The extracellular loop of OCT1 is involved in oligomerization of rOct1 (Keller et al., 2011). The oligomerization of the transporter is pivotal for its membrane localization.
Disulfide bonds in the extracellular loop mediate its structural integrity and are essential for transporter oligomerization. However, oligomerization is not required for Oct1 function as no differences between oligomerized and non-oligomerized transporters in substrate affinity were observed (Keller et al., 2011). Moreover, each monomer of the oligomer complex seems to transport its bound substrate independent of the other one. The uptake for TEA+ was reduced when the extracellular domain of rat Oct1 was replaced by the extracellular domain of rat Oct2 or Oat1, underlining its importance for transport function (Keller et al., 2011). Also for hOCT2 the importance of cysteines in the extracellular loop in protein folding, oligomerization and hence correct plasma membrane localization was shown before (Brast et al., 2012).

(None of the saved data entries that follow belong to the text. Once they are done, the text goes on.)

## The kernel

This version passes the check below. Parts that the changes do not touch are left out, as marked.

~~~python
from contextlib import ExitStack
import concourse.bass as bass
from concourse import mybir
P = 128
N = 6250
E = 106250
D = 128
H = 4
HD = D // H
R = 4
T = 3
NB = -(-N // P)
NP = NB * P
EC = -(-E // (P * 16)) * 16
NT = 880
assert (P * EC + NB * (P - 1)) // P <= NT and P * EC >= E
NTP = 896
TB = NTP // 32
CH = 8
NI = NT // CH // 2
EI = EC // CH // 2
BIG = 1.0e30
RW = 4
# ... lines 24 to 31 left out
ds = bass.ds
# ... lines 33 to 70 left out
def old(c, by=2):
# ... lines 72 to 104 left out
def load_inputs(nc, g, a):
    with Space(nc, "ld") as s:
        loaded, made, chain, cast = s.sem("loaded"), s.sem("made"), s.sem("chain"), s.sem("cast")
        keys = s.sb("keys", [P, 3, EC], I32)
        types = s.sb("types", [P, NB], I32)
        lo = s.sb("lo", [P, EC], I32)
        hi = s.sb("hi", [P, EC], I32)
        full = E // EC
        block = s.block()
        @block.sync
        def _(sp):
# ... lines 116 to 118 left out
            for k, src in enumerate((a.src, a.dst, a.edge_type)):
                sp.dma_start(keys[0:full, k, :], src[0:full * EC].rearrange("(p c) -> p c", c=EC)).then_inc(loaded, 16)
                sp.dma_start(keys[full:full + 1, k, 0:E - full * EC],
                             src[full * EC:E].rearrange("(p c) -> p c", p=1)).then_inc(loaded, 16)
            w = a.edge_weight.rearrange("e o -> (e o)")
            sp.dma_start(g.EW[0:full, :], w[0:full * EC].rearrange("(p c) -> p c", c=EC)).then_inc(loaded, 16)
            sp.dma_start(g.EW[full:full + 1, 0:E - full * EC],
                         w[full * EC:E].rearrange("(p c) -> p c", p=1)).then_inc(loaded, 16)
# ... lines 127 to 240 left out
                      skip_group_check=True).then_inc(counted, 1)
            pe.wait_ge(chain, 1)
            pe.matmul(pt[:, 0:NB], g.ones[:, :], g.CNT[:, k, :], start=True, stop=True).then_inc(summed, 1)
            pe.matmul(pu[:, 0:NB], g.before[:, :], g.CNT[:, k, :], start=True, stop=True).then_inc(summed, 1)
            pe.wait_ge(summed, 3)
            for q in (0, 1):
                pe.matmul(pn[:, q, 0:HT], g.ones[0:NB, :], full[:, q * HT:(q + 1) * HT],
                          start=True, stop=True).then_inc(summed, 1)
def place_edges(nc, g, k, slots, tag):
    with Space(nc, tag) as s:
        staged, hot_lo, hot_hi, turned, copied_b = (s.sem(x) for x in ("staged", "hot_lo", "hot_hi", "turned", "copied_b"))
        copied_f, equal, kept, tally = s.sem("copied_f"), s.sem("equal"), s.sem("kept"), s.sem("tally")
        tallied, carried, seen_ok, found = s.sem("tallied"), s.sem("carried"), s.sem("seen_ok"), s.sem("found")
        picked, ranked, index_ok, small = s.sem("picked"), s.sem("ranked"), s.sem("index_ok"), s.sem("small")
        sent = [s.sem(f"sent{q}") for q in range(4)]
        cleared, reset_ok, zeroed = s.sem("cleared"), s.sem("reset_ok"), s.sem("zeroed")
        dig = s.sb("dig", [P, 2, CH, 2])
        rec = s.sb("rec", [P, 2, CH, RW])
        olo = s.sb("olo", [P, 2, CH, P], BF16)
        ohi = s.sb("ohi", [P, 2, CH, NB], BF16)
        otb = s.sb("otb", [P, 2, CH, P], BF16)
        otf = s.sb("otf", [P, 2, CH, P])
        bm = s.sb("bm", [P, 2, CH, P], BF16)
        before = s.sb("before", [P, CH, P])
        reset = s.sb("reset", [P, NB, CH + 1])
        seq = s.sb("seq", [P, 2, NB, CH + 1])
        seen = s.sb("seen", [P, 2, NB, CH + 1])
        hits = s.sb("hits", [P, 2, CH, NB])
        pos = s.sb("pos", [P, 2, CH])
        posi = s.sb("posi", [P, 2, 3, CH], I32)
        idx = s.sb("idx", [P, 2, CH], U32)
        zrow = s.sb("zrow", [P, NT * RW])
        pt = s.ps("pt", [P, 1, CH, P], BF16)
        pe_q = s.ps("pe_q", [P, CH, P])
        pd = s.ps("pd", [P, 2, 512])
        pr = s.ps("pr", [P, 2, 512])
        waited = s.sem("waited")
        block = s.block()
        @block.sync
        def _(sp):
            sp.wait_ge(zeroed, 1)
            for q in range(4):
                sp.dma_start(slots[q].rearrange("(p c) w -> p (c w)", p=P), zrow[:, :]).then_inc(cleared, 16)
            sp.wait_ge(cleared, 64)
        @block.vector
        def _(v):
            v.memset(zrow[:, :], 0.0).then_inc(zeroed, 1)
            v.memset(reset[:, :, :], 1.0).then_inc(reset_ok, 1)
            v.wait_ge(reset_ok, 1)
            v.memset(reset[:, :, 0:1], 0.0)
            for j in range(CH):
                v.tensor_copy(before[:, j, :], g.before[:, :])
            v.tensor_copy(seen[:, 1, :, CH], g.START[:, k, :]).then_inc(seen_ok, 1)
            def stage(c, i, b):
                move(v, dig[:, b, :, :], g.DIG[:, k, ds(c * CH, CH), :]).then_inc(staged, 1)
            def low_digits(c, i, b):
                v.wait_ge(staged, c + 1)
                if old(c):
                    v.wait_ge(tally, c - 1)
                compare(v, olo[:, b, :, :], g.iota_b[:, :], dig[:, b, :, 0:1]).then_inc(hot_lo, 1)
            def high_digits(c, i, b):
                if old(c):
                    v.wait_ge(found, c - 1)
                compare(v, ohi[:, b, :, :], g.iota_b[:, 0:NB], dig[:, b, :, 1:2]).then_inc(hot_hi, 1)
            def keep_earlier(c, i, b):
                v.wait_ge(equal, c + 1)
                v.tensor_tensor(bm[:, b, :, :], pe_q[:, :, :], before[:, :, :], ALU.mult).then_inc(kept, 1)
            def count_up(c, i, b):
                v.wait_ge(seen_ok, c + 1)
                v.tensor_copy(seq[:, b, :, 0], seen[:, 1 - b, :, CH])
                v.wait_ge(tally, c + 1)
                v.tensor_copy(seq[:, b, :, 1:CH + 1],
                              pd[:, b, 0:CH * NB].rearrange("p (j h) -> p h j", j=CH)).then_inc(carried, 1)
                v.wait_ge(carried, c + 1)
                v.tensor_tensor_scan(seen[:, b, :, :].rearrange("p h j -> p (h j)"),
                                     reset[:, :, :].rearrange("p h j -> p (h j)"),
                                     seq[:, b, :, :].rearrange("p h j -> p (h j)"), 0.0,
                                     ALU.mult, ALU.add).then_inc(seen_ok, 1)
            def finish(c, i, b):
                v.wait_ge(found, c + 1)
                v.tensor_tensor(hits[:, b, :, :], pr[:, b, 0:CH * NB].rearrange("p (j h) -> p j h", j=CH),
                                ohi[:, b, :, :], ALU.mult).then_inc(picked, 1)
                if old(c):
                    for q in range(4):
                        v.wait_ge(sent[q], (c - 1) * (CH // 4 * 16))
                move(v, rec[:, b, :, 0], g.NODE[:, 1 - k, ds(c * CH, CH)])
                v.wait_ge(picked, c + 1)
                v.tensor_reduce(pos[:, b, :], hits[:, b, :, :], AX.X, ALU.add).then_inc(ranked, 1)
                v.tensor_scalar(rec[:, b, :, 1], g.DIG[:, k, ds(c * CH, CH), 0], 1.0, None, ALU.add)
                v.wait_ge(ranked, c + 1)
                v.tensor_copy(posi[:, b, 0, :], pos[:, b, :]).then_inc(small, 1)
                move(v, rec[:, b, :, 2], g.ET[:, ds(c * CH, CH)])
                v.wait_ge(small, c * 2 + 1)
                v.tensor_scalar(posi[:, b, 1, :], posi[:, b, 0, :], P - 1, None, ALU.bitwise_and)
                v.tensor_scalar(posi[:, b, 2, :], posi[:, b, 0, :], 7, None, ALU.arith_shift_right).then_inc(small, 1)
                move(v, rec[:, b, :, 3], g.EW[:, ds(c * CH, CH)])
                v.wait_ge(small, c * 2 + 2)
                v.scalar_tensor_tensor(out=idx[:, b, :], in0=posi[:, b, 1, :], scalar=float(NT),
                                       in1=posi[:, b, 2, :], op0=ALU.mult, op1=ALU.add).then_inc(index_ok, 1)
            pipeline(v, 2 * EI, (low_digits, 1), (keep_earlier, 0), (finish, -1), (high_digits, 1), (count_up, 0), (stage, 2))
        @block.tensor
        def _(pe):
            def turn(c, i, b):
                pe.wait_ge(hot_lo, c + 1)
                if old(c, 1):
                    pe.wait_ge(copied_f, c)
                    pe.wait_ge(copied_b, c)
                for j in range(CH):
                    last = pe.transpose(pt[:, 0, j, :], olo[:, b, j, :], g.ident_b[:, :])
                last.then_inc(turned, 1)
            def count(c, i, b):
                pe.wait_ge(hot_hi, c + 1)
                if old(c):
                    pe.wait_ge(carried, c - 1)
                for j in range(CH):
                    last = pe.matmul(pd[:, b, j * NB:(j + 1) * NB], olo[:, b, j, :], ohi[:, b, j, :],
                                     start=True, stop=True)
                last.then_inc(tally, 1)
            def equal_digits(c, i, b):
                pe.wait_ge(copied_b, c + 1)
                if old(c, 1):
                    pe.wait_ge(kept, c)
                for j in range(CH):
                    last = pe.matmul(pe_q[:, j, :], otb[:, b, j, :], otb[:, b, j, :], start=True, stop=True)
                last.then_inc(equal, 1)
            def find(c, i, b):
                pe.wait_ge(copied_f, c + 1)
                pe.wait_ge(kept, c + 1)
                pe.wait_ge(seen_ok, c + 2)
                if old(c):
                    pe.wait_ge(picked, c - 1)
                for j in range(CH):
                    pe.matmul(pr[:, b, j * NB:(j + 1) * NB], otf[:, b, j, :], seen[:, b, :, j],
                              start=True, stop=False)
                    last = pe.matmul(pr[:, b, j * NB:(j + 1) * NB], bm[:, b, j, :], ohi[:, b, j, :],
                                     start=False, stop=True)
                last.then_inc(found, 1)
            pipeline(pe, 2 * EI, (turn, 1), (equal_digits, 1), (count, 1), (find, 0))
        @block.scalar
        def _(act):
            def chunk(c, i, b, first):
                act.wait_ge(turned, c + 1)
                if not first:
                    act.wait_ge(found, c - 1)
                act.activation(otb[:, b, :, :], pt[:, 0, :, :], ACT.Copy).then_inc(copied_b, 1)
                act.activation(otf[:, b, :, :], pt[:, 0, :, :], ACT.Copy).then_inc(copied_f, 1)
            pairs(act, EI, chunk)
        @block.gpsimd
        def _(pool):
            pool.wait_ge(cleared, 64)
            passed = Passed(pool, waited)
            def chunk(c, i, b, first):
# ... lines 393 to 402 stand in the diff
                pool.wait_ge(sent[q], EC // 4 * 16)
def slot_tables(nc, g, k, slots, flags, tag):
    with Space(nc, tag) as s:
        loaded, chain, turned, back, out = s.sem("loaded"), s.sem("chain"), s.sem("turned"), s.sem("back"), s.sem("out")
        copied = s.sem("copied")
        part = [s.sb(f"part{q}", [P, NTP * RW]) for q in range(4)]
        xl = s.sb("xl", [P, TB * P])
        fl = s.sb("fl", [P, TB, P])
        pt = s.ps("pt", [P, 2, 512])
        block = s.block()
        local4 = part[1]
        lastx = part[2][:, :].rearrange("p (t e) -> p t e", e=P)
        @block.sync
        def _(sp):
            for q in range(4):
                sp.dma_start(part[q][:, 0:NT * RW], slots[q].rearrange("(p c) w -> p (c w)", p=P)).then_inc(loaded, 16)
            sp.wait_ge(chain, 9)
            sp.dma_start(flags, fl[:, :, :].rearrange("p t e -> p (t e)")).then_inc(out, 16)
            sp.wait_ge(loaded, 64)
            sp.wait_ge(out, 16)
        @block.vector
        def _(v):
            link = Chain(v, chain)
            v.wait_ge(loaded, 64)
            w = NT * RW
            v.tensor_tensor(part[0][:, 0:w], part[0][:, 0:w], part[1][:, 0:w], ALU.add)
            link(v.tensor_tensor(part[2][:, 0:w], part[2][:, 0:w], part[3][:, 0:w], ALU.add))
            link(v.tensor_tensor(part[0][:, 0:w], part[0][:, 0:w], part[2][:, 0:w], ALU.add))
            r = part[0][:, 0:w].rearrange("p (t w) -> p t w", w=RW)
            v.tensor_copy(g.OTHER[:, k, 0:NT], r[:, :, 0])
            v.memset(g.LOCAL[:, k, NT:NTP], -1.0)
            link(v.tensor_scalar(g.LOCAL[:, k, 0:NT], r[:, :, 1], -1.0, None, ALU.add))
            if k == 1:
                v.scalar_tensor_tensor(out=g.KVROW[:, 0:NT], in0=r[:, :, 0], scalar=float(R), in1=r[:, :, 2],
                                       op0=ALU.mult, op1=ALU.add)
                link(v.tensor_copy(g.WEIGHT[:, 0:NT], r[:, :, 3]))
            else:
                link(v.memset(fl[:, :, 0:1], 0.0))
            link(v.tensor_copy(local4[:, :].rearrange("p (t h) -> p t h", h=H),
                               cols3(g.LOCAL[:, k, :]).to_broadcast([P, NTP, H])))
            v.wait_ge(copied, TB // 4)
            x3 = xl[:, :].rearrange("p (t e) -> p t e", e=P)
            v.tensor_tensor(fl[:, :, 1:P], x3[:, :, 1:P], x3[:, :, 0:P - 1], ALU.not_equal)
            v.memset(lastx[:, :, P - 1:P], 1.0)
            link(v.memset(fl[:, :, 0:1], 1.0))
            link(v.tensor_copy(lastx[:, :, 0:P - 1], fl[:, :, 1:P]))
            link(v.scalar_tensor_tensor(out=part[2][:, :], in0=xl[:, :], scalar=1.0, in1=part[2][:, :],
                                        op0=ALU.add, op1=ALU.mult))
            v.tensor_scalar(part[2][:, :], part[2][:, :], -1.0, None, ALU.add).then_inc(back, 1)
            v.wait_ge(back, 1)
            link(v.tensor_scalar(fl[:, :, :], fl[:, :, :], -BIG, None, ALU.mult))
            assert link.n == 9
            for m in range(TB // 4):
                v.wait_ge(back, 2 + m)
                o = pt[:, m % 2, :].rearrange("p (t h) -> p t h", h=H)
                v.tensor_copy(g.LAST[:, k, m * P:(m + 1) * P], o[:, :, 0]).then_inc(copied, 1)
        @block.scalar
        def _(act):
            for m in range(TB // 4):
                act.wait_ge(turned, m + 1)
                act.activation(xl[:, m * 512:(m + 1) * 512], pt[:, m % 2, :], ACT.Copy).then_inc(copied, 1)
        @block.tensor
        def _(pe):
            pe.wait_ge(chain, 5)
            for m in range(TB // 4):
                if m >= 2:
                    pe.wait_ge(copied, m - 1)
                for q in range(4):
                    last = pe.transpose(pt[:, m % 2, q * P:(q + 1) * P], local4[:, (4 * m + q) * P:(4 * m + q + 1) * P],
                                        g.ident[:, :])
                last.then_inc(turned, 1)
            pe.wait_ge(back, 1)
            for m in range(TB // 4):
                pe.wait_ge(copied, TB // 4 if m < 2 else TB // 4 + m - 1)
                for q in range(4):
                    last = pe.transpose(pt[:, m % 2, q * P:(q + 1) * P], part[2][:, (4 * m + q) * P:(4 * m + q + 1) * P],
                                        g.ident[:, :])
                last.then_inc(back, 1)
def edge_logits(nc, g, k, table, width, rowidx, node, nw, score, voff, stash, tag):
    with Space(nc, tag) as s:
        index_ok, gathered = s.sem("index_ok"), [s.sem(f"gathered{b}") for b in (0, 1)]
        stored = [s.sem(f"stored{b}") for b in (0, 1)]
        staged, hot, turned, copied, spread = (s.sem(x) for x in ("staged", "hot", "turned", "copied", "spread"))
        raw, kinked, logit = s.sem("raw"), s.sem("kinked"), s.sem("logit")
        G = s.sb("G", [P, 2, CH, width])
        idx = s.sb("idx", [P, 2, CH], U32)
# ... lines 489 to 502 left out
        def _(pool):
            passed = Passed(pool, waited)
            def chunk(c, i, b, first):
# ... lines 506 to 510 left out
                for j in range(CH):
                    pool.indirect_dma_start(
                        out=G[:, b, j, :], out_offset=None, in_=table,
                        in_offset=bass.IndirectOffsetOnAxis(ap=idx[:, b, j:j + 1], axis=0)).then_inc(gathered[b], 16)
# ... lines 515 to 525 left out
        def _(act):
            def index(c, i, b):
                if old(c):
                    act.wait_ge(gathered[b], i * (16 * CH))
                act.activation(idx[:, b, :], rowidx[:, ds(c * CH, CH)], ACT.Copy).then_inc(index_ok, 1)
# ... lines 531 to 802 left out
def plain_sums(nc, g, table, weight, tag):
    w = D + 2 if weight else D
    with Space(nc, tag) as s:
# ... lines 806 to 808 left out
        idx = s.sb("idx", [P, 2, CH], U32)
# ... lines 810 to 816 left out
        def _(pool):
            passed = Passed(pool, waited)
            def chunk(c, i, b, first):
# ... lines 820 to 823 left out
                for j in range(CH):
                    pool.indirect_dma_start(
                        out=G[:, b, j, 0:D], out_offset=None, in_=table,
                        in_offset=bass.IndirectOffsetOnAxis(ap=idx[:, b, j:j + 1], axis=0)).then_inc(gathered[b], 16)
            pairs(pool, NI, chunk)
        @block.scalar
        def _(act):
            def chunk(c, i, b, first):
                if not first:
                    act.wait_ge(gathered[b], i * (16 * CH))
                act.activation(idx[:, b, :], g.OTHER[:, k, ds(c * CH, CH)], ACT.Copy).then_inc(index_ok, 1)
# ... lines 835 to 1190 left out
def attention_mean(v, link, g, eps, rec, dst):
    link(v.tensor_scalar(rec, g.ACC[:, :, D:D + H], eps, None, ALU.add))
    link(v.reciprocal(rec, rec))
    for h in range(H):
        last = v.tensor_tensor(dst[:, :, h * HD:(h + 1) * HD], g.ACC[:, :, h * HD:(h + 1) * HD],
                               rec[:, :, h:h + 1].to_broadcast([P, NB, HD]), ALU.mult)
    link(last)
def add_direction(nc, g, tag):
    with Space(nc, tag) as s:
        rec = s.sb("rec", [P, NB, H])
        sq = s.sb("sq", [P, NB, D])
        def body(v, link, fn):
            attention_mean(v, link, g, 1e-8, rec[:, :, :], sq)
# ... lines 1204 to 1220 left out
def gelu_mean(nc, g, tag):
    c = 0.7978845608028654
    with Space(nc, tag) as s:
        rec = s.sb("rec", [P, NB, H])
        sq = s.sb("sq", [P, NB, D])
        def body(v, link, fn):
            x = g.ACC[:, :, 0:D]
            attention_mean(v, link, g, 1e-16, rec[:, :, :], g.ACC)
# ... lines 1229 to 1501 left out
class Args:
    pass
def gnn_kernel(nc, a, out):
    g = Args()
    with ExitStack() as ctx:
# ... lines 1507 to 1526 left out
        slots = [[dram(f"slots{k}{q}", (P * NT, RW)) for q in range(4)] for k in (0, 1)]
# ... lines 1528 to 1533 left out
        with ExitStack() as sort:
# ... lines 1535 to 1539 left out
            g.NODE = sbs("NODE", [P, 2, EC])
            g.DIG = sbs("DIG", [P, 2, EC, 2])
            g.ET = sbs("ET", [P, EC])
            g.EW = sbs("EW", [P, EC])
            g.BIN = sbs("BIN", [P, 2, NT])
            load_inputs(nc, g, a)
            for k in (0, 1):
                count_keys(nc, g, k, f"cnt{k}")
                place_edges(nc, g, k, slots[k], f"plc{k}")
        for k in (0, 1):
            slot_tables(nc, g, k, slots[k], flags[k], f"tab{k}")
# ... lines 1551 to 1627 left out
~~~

Concerning short term regulation of OCT1 function, the big intracellular loop between the 6th and the 7th transmembrane domain comprises putative protein kinase C (PKC) phosphorylation sites suggesting protein kinase mediated regulation of OCT1 (Gorboulev
et al., 1997; Mehrens et al., 2000). In rat Oct1 the uptake of ASP+ was stimulated by protein kinase C after phosphorylation of a serine residue in Oct1. Furthermore, the affinity of rat Oct 1 for TEA+ increased after PKC stimulation (Mehrens et al., 2000). But as in the study of Mehrens et al. an antibody-specific for serine phosphorylation was used, it was not possible to specify the exact serine residue that was phosphorylated.